Copy out the entries that follow. Leave none out.

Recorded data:
■ ■ ■ ■ ■ ■ ■

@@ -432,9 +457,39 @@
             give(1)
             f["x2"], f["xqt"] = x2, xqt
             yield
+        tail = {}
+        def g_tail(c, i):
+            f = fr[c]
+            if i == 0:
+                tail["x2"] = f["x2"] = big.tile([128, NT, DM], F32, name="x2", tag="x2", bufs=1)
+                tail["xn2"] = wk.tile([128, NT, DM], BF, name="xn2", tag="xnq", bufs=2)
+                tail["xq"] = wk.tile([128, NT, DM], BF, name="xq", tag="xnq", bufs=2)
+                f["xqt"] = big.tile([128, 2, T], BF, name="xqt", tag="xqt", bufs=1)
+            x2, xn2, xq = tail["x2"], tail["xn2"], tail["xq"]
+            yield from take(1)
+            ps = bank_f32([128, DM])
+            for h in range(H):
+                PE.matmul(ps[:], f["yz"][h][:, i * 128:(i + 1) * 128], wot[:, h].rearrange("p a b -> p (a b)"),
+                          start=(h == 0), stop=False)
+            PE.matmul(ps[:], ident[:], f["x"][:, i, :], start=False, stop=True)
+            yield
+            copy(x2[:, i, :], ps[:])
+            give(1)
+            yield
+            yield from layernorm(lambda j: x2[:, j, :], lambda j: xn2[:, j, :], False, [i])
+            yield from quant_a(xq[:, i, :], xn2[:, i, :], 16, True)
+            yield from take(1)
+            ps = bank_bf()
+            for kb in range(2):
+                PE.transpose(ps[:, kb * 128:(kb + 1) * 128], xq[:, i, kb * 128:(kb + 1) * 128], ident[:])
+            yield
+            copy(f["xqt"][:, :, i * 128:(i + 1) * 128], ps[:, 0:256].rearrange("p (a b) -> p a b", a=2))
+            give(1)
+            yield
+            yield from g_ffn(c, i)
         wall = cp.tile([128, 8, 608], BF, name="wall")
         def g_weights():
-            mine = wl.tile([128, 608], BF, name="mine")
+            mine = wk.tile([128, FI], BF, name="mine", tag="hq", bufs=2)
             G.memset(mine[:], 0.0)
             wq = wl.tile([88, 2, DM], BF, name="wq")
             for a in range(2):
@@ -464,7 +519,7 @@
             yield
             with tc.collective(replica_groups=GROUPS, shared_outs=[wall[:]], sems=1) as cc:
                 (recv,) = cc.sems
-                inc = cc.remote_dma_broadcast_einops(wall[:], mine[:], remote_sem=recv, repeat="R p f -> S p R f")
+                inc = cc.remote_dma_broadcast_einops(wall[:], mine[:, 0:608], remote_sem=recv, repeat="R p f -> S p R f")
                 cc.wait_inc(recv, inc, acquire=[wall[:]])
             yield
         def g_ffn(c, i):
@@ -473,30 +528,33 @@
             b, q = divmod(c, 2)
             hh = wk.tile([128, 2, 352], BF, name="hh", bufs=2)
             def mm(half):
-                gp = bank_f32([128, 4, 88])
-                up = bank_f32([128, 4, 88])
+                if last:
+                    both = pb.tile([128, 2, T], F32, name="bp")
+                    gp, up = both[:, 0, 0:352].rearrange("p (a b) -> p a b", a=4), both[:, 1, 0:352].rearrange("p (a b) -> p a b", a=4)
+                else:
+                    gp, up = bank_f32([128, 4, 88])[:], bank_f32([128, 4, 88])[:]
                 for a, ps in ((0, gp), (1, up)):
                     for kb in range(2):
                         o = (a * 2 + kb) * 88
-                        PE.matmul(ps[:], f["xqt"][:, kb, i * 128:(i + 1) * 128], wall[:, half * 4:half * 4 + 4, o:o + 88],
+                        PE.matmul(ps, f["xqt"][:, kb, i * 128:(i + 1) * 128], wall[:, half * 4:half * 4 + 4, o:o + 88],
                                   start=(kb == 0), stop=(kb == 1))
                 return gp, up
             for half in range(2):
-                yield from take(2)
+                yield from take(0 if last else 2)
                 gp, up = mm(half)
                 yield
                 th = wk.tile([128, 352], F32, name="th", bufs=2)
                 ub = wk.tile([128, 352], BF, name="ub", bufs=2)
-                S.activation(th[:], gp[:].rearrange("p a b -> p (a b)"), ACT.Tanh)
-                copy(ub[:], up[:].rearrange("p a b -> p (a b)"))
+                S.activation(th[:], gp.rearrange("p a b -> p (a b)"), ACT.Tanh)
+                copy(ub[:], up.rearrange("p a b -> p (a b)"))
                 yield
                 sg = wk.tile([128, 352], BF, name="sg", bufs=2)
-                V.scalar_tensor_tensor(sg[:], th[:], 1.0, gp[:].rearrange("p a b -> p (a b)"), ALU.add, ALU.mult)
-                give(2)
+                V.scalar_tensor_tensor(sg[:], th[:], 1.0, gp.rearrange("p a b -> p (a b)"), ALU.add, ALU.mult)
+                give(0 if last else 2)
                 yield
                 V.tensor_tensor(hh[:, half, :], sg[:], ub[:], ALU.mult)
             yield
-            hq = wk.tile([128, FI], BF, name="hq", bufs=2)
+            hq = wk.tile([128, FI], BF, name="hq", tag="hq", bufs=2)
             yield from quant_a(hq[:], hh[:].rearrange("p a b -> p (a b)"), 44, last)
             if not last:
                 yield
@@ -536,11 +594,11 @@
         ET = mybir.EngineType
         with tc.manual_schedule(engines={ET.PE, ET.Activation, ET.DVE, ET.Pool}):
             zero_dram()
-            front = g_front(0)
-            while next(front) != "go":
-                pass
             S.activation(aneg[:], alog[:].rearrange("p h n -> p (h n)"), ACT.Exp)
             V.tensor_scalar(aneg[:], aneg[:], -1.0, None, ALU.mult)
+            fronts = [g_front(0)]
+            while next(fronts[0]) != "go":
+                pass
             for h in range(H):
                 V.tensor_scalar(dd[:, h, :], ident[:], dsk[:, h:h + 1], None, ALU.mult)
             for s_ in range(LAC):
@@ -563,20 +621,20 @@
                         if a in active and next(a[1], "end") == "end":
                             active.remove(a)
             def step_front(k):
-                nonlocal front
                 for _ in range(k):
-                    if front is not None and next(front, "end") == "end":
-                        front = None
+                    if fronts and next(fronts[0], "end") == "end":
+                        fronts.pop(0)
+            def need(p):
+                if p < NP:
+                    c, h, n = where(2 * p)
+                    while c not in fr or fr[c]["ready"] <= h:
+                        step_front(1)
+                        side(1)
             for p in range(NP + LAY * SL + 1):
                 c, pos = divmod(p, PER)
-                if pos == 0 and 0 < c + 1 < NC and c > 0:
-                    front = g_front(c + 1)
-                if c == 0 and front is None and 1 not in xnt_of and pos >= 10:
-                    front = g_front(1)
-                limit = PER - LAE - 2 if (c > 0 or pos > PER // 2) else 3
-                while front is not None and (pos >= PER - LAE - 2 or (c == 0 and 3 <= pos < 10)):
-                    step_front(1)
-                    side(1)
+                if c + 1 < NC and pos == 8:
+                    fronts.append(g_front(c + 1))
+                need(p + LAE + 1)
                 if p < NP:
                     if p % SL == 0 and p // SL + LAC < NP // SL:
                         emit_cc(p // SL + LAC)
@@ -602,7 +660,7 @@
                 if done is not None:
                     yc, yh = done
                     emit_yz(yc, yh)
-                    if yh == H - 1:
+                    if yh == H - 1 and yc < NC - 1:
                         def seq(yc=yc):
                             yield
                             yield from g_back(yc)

■ ■ ■ ■ ■ ■ ■

§ **Result for this task**
@@ -432,9 +457,39 @@
             give(1)
             f["x2"], f["xqt"] = x2, xqt
             yield
+        tail = {}
+        def g_tail(c, i):
+            f = fr[c]
+            if i == 0:
+                tail["x2"] = f["x2"] = big.tile([128, NT, DM], F32, name="x2", tag="x2", bufs=1)
+                tail["xn2"] = wk.tile([128, NT, DM], BF, name="xn2", tag="xnq", bufs=2)
+                tail["xq"] = wk.tile([128, NT, DM], BF, name="xq", tag="xnq", bufs=2)
+                f["xqt"] = big.tile([128, 2, T], BF, name="xqt", tag="xqt", bufs=1)
+            x2, xn2, xq = tail["x2"], tail["xn2"], tail["xq"]
+            yield from take(1)
+            ps = bank_f32([128, DM])
+            for h in range(H):
+                PE.matmul(ps[:], f["yz"][h][:, i * 128:(i + 1) * 128], wot[:, h].rearrange("p a b -> p (a b)"),
+                          start=(h == 0), stop=False)
+            PE.matmul(ps[:], ident[:], f["x"][:, i, :], start=False, stop=True)
+            yield
+            copy(x2[:, i, :], ps[:])
+            give(1)
+            yield
+            yield from layernorm(lambda j: x2[:, j, :], lambda j: xn2[:, j, :], False, [i])
+            yield from quant_a(xq[:, i, :], xn2[:, i, :], 16, True)
+            yield from take(1)
+            ps = bank_bf()
+            for kb in range(2):
+                PE.transpose(ps[:, kb * 128:(kb + 1) * 128], xq[:, i, kb * 128:(kb + 1) * 128], ident[:])
+            yield
+            copy(f["xqt"][:, :, i * 128:(i + 1) * 128], ps[:, 0:256].rearrange("p (a b) -> p a b", a=2))
+            give(1)
+            yield
+            yield from g_ffn(c, i)
         wall = cp.tile([128, 8, 608], BF, name="wall")
         def g_weights():
-            mine = wl.tile([128, 608], BF, name="mine")
+            mine = wk.tile([128, FI], BF, name="mine", tag="hq", bufs=2)
             G.memset(mine[:], 0.0)
             wq = wl.tile([88, 2, DM], BF, name="wq")
             for a in range(2):
@@ -464,7 +519,7 @@
             yield
             with tc.collective(replica_groups=GROUPS, shared_outs=[wall[:]], sems=1) as cc:
                 (recv,) = cc.sems
-                inc = cc.remote_dma_broadcast_einops(wall[:], mine[:], remote_sem=recv, repeat="R p f -> S p R f")
+                inc = cc.remote_dma_broadcast_einops(wall[:], mine[:, 0:608], remote_sem=recv, repeat="R p f -> S p R f")
                 cc.wait_inc(recv, inc, acquire=[wall[:]])
             yield
         def g_ffn(c, i):
@@ -473,30 +528,33 @@
             b, q = divmod(c, 2)
             hh = wk.tile([128, 2, 352], BF, name="hh", bufs=2)
             def mm(half):
-                gp = bank_f32([128, 4, 88])
-                up = bank_f32([128, 4, 88])
+                if last:
+                    both = pb.tile([128, 2, T], F32, name="bp")
+                    gp, up = both[:, 0, 0:352].rearrange("p (a b) -> p a b", a=4), both[:, 1, 0:352].rearrange("p (a b) -> p a b", a=4)
+                else:
+                    gp, up = bank_f32([128, 4, 88])[:], bank_f32([128, 4, 88])[:]
                 for a, ps in ((0, gp), (1, up)):
                     for kb in range(2):
                         o = (a * 2 + kb) * 88
-                        PE.matmul(ps[:], f["xqt"][:, kb, i * 128:(i + 1) * 128], wall[:, half * 4:half * 4 + 4, o:o + 88],
+                        PE.matmul(ps, f["xqt"][:, kb, i * 128:(i + 1) * 128], wall[:, half * 4:half * 4 + 4, o:o + 88],
                                   start=(kb == 0), stop=(kb == 1))
                 return gp, up
             for half in range(2):
-                yield from take(2)
+                yield from take(0 if last else 2)
                 gp, up = mm(half)
                 yield
                 th = wk.tile([128, 352], F32, name="th", bufs=2)
                 ub = wk.tile([128, 352], BF, name="ub", bufs=2)
-                S.activation(th[:], gp[:].rearrange("p a b -> p (a b)"), ACT.Tanh)
-                copy(ub[:], up[:].rearrange("p a b -> p (a b)"))
+                S.activation(th[:], gp.rearrange("p a b -> p (a b)"), ACT.Tanh)
+                copy(ub[:], up.rearrange("p a b -> p (a b)"))
                 yield
                 sg = wk.tile([128, 352], BF, name="sg", bufs=2)
-                V.scalar_tensor_tensor(sg[:], th[:], 1.0, gp[:].rearrange("p a b -> p (a b)"), ALU.add, ALU.mult)
-                give(2)
+                V.scalar_tensor_tensor(sg[:], th[:], 1.0, gp.rearrange("p a b -> p (a b)"), ALU.add, ALU.mult)
+                give(0 if last else 2)
                 yield
                 V.tensor_tensor(hh[:, half, :], sg[:], ub[:], ALU.mult)
             yield
-            hq = wk.tile([128, FI], BF, name="hq", bufs=2)
+            hq = wk.tile([128, FI], BF, name="hq", tag="hq", bufs=2)
             yield from quant_a(hq[:], hh[:].rearrange("p a b -> p (a b)"), 44, last)
             if not last:
                 yield
@@ -536,11 +594,11 @@
         ET = mybir.EngineType
         with tc.manual_schedule(engines={ET.PE, ET.Activation, ET.DVE, ET.Pool}):
             zero_dram()
-            front = g_front(0)
-            while next(front) != "go":
-                pass
             S.activation(aneg[:], alog[:].rearrange("p h n -> p (h n)"), ACT.Exp)
             V.tensor_scalar(aneg[:], aneg[:], -1.0, None, ALU.mult)
+            fronts = [g_front(0)]
+            while next(fronts[0]) != "go":
+                pass
             for h in range(H):
                 V.tensor_scalar(dd[:, h, :], ident[:], dsk[:, h:h + 1], None, ALU.mult)
             for s_ in range(LAC):
@@ -563,20 +621,20 @@
                         if a in active and next(a[1], "end") == "end":
                             active.remove(a)
             def step_front(k):
-                nonlocal front
                 for _ in range(k):
-                    if front is not None and next(front, "end") == "end":
-                        front = None
+                    if fronts and next(fronts[0], "end") == "end":
+                        fronts.pop(0)
+            def need(p):
+                if p < NP:
+                    c, h, n = where(2 * p)
+                    while c not in fr or fr[c]["ready"] <= h:
+                        step_front(1)
+                        side(1)
             for p in range(NP + LAY * SL + 1):
                 c, pos = divmod(p, PER)
-                if pos == 0 and 0 < c + 1 < NC and c > 0:
-                    front = g_front(c + 1)
-                if c == 0 and front is None and 1 not in xnt_of and pos >= 10:
-                    front = g_front(1)
-                limit = PER - LAE - 2 if (c > 0 or pos > PER // 2) else 3
-                while front is not None and (pos >= PER - LAE - 2 or (c == 0 and 3 <= pos < 10)):
-                    step_front(1)
-                    side(1)
+                if c + 1 < NC and pos == 8:
+                    fronts.append(g_front(c + 1))
+                need(p + LAE + 1)
                 if p < NP:
                     if p % SL == 0 and p // SL + LAC < NP // SL:
                         emit_cc(p // SL + LAC)
@@ -602,7 +660,7 @@
                 if done is not None:
                     yc, yh = done
                     emit_yz(yc, yh)
-                    if yh == H - 1:
+                    if yh == H - 1 and yc < NC - 1:
                         def seq(yc=yc):
                             yield
                             yield from g_back(yc)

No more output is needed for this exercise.